Jakarta (30/9) -- Peristiwa G30S/PKI yang terjadi pada tahun 1965 masih menjadi salah satu tragedi kelam dalam sejarah Indonesia pasca-kemerdekaan. Gerakan yang dipimpin oleh Partai Komunis Indonesia (PKI) ini bertujuan menggulingkan Presiden Soekarno dan mengganti Pancasila dengan ideologi komunis. Dalam peristiwa tersebut, enam perwira tinggi dan satu perwira menengah TNI Angkatan Darat dibunuh secara keji.

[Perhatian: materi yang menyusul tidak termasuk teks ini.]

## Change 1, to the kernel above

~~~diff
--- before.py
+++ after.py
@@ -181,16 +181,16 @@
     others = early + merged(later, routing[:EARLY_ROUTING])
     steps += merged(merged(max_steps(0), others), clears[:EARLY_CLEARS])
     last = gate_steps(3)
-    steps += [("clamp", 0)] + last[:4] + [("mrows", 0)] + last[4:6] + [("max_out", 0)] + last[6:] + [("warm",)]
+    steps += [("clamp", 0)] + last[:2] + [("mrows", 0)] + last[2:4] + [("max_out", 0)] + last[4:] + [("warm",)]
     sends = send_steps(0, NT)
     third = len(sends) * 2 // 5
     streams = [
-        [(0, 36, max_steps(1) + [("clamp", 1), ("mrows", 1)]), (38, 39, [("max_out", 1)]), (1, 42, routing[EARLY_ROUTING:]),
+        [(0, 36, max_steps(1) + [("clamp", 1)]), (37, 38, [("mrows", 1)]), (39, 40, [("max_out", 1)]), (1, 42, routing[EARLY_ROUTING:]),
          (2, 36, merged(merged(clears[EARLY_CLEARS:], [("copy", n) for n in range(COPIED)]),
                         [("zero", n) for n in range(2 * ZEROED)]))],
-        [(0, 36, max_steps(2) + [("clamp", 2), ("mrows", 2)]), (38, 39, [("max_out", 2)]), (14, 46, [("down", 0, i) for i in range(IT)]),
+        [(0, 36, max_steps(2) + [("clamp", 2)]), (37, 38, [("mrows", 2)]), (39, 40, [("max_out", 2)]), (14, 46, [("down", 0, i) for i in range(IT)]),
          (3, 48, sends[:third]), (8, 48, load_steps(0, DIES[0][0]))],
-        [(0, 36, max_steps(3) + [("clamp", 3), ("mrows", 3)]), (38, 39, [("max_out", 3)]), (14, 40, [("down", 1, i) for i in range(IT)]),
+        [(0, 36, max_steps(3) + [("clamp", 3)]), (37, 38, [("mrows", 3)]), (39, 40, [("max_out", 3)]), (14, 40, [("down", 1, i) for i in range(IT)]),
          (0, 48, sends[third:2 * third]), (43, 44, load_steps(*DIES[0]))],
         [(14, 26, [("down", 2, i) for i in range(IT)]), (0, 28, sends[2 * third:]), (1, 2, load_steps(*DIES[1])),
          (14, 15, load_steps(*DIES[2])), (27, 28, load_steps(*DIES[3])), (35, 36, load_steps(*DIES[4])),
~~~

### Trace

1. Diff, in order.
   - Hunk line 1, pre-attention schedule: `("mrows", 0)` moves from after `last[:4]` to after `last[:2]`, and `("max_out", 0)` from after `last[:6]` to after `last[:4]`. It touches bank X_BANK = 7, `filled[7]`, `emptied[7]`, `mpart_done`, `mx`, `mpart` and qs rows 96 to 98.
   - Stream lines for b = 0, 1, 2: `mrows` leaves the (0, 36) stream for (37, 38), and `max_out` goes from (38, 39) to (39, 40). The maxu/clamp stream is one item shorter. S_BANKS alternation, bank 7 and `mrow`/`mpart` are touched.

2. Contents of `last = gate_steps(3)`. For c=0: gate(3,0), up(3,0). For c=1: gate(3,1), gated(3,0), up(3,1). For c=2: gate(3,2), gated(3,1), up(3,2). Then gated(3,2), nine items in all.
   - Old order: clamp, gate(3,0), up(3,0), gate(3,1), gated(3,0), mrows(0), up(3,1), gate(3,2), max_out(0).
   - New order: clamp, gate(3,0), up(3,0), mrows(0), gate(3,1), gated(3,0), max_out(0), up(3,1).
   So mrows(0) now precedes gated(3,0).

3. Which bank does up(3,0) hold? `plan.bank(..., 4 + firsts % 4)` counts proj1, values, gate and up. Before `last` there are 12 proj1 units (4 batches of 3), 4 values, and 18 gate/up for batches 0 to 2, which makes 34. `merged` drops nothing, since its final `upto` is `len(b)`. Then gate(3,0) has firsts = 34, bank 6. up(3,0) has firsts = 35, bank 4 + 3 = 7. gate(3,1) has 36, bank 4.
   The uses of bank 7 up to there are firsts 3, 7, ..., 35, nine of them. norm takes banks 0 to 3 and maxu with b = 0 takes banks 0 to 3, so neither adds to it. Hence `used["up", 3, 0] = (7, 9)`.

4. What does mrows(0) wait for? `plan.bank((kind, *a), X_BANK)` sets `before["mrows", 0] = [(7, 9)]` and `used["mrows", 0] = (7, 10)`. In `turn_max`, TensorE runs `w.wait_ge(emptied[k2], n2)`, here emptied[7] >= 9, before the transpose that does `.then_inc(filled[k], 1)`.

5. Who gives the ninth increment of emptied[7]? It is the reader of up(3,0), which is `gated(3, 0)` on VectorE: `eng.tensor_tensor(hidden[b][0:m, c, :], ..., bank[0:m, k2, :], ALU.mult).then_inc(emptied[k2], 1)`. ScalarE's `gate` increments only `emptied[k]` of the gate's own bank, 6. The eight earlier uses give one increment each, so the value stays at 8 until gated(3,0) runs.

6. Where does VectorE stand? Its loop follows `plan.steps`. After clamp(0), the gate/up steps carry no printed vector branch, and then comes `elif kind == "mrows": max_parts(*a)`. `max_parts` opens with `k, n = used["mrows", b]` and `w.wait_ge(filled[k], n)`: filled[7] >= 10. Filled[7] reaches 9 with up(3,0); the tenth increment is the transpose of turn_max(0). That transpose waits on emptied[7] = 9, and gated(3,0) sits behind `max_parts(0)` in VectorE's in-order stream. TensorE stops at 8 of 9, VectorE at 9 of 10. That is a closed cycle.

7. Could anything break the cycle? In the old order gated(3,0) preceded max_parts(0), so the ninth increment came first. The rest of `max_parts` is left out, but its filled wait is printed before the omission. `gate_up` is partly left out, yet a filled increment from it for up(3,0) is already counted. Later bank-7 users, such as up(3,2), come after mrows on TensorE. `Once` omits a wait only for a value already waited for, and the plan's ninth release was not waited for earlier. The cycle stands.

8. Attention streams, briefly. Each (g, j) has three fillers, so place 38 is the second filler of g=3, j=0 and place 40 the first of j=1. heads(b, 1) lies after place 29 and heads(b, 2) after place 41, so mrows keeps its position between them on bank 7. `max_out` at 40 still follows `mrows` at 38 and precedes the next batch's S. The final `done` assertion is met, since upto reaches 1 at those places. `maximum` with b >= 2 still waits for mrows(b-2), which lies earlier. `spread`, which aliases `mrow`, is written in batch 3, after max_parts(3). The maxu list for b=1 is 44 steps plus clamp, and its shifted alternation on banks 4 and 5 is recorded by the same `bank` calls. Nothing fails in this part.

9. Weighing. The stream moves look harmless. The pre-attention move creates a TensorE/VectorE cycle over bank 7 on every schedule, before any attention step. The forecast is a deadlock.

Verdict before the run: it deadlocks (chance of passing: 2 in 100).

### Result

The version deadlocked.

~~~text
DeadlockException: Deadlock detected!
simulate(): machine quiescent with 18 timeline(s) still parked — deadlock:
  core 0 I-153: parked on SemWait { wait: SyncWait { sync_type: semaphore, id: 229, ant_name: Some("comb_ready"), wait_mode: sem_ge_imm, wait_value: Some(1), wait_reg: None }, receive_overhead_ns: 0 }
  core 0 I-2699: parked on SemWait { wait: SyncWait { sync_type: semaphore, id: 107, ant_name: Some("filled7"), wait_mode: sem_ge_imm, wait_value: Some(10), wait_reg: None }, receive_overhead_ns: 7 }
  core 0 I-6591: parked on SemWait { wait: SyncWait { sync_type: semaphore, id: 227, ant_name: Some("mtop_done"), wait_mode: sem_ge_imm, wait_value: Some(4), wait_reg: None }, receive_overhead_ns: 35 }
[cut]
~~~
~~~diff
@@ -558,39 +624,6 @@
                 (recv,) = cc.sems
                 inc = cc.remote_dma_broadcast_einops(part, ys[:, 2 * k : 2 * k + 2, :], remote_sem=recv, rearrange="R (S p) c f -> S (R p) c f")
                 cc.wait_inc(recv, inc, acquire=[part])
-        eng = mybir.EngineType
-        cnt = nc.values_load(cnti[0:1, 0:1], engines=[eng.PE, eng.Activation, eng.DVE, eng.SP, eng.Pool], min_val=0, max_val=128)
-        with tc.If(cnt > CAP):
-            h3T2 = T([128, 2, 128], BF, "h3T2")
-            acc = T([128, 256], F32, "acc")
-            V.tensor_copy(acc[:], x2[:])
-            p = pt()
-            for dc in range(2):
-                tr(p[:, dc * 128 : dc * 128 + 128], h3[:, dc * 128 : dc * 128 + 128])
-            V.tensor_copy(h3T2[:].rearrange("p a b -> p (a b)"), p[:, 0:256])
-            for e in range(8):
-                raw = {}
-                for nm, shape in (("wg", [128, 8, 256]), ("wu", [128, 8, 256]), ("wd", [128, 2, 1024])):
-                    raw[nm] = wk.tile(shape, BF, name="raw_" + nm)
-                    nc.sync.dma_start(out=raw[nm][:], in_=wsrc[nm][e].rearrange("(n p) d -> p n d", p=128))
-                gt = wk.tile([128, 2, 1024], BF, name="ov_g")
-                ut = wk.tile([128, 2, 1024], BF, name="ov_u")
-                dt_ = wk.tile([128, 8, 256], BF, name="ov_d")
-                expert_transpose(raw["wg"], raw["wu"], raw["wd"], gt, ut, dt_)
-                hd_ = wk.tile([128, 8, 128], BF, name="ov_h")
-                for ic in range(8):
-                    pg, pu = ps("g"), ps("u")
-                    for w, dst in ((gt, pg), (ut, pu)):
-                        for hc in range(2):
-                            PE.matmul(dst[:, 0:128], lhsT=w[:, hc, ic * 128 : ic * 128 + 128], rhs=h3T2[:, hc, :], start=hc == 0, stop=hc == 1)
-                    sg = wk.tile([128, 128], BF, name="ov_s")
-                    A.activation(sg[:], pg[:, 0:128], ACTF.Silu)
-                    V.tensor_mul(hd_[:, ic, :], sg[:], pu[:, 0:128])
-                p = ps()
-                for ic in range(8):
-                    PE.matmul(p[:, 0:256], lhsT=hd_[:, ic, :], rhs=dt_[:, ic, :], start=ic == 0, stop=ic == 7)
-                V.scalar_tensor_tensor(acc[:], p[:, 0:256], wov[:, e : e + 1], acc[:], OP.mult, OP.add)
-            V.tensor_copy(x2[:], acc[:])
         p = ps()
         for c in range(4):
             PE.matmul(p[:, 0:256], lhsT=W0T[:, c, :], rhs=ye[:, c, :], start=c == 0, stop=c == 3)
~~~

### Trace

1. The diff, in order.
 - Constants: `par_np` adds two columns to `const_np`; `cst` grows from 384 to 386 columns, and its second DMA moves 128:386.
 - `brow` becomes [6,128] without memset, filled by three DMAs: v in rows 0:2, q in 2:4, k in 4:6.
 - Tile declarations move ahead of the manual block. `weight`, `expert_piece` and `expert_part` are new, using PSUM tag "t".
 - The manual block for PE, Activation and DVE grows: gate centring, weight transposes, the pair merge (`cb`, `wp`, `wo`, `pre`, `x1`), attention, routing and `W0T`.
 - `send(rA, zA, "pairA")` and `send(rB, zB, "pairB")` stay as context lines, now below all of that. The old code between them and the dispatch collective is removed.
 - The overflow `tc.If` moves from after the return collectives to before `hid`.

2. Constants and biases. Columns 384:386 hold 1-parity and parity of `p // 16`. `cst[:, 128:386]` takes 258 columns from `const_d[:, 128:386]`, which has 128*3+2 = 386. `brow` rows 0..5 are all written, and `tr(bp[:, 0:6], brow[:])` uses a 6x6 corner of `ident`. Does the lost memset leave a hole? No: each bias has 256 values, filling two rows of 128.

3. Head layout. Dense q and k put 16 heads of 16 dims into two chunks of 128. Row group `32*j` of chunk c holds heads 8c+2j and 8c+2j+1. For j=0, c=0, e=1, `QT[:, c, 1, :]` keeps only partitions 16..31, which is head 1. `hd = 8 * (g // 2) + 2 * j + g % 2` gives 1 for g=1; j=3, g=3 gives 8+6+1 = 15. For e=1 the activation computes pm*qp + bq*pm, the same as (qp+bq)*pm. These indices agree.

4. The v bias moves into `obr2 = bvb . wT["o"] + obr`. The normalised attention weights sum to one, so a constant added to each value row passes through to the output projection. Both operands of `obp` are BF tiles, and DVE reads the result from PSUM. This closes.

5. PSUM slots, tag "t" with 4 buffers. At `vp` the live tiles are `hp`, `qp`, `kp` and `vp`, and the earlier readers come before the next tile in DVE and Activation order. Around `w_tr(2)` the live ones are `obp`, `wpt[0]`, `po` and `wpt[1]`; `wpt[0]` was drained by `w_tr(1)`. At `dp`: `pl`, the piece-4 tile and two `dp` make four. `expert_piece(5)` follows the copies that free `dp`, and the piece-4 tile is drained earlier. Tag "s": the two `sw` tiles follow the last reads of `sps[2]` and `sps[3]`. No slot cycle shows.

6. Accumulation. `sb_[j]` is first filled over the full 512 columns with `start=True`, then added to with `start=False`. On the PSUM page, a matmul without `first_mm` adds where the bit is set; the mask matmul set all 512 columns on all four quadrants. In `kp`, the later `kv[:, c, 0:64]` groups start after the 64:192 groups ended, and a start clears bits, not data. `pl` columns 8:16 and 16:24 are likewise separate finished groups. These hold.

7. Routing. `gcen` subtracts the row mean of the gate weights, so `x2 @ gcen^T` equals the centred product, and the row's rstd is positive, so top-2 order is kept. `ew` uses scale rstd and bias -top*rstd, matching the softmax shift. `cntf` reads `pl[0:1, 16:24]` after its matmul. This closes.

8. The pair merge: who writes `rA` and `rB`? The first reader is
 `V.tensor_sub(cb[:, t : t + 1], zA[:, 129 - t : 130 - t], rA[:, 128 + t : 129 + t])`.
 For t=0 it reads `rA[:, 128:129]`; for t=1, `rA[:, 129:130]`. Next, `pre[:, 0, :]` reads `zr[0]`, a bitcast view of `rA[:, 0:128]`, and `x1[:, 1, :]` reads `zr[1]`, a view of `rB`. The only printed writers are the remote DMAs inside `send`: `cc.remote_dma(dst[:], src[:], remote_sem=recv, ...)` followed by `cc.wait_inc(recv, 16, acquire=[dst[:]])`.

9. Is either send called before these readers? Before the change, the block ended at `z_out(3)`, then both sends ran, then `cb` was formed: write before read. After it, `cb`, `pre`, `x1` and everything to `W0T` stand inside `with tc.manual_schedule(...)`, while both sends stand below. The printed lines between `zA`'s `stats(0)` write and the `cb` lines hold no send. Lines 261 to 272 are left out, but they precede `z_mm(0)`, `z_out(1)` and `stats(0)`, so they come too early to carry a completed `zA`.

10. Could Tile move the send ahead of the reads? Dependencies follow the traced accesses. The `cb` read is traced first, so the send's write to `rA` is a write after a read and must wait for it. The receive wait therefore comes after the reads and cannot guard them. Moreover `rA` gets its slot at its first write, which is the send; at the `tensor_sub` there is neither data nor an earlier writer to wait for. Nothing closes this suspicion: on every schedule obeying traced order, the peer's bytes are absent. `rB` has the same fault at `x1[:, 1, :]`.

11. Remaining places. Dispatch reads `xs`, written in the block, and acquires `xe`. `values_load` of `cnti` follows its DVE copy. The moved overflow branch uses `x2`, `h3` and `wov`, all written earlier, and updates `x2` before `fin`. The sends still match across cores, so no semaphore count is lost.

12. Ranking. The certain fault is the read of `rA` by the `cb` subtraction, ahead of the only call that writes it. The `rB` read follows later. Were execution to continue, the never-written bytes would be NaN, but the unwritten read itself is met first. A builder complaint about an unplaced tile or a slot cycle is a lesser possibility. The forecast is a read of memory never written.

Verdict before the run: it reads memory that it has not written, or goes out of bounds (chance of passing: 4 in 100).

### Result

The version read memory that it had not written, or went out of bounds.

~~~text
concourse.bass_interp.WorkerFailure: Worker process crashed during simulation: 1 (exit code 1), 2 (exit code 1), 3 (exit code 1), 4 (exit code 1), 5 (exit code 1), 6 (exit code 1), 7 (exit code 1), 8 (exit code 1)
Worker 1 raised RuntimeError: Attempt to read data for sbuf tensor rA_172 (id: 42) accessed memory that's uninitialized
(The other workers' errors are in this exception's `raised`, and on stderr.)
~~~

Menurut Guru Besar Ilmu Sejarah Universitas Diponegoro, Singgih Tri Sulistiyono, peristiwa ini terjadi dalam konteks persaingan ideologi Nasionalisme, Agama, dan Komunisme (NASAKOM) yang diterapkan oleh Presiden Soekarno selama era Demokrasi Terpimpin (1959-1965). NASAKOM, yang awalnya dimaksudkan sebagai solusi untuk mempersatukan tiga kekuatan besar dalam masyarakat, justru membuka jalan bagi PKI untuk berusaha menggantikan Pancasila dengan ideologi komunis.
"Peristiwa ini menjadi konflik terbuka antara kekuatan PKI dengan kekuatan nasionalis agama," ujar Singgih. Ia menambahkan bahwa G30S/PKI merupakan hasil dari adu domba kekuatan asing, di mana Blok Barat yang liberal kapitalis dan Blok Timur yang sosialis komunis berusaha mempengaruhi kekuatan lokal.
Singgih menekankan pentingnya menjaga persatuan dan memahami pelajaran dari peristiwa ini. Ia mengingatkan bahwa Pancasila sebagai dasar negara harus diaktualisasikan dan dimurnikan dalam setiap aspek kehidupan berbangsa dan bernegara. Demokrasi yang dewasa, menurutnya, adalah kunci dalam menghadapi perbedaan pendapat dan pandangan dalam masyarakat plural seperti Indonesia.
"Pelajaran terpenting dari peristiwa G30S/PKI adalah berhati-hati terhadap politik adu domba, baik dari kekuatan asing maupun dalam negeri, serta pentingnya menjalankan nilai-nilai Pancasila dalam kehidupan sehari-hari," tutup Singgih.